8. Firecracker: Lightweight Virtualization for Serverless Applications
AWS’s Firecracker was open-sourced amidst much fanfare in 2018. It was finally good to have a white paper with an in-depth comparison between various isolation models (containers, language VMs like V8, userspace kernel implementations like gVisor, unikernels, virtual machines and “micro” VMs). The paper (and the talk) goes into much further details about what I believe is one of the most seminal pieces of software to have been open sourced in the recent years.
9. Monarch: Google’s Planet-Scale In-Memory Time Series Database
Monarch has been talked about a lot by (current and former) Google engineers and is widely considered something of a gold-standard of monitoring systems, so it was great that Google eventually (albeit a decade belatedly) published a white-paper on the design of Monarch. The design choices I found most fascinating were storing the time series in memory, a relational query language, more descriptive target schemas, support for exemplars (commonly found these days in many commercial monitoring tools) and optimizing for availability over consistency (something of a departure from norm for Google).
10. Inversion of scale: Outnumbered but in control
This is the talk version of the article Avoiding overload in distributed systems by putting the smaller service in control.
The key insight here is that when there is a huge mismatch (100x) between the size and scale of the control and data planes, putting the smaller of the two in control of the rate of work (fetching configurations, synchronizing operational state and more) done in the system is a far more reliable paradigm.
11. A Sticky Situation: How Netflix Gains Confidence in Changes:
I first learned about “sticky canaries” a couple of years ago at an event hosted by Netflix.
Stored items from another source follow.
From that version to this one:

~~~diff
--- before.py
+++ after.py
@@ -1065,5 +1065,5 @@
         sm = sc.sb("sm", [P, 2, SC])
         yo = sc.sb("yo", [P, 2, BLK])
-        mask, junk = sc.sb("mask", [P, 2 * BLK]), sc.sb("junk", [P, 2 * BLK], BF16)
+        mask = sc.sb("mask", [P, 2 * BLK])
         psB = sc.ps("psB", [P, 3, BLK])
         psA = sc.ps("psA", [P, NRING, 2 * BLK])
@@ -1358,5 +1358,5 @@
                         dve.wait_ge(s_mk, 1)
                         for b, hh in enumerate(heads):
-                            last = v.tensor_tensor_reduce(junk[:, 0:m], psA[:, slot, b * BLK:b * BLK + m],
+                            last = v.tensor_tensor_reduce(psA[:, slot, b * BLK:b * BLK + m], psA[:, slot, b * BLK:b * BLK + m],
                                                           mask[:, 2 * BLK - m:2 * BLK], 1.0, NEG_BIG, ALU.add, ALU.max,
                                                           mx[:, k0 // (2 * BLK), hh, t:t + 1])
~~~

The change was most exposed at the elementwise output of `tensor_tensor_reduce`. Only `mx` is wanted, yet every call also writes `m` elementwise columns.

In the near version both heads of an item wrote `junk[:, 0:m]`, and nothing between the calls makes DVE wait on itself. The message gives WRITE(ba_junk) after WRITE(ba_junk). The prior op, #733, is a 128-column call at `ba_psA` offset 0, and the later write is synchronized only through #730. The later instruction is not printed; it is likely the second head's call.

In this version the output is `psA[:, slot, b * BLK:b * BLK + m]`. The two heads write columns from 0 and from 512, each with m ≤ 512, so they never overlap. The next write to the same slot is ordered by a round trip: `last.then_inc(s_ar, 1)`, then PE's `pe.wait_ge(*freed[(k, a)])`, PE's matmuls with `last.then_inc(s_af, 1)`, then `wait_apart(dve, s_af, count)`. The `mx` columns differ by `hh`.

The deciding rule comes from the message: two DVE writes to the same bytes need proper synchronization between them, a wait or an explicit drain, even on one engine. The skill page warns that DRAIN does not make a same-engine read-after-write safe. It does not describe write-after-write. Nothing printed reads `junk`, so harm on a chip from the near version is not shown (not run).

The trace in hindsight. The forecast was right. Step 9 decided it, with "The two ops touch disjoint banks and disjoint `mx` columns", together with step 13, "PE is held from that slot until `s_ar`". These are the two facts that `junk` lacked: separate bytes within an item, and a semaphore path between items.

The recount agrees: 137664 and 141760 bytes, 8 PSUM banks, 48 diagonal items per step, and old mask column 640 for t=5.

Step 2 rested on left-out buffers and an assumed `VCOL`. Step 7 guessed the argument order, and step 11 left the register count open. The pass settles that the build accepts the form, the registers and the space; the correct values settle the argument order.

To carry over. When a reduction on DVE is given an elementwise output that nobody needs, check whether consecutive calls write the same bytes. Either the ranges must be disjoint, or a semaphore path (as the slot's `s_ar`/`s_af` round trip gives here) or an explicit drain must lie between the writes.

Broadly speaking, a cohort of clients (the canaries) are always routed to the same backend canary cluster, as opposed to a traditional canary approach, where a client retry request might be routed to a production cluster. At the time, I’d misunderstood the main use case for this sort of testing to benefit client-side changes, but it really is a way to test server-side changes, when immediate server-side metrics might not surface problems that clients at several removes might observe.
This talk by Haley Tucker does a terrific job explaining how “sticky canaries” work in practice when integrated with the chaos engineering framework used at Netflix, and the pros and cons of this approach.
12. Deep dive on AWS Nitro Enclaves for applications running on Amazon EC2
This was a really fascinating talk on AWS’s implementation of secure enclaves, on top of Nitro. The talk goes into leveraging the hardware to enforce isolation between enclaves, as well as the mechanics and the lifecycle of the enclave.
13. Confessions of a Systems Engineer: Learning from My 20+ Years of Failure
This was a delightful talk that everyone running a system should watch. It lays out a number of home truths that must be painfully familiar to anyone operating services. Think of it as the ultimate production readiness checklist (and it covers a ton of important topics that’s often not talked about much). It’s probably one of my most favorite talks of all time.
14. Language Models are Few-Shot Learners
This isn’t a talk but arguably the most scintillating research to have come out, not just in 2020 but probably in decades. It’s nearly a 40 page paper and while I can’t pretend to have fully comprehended every aspect of the paper, it was still incredibly fascinating to get some idea on the technology underpinning GPT-3.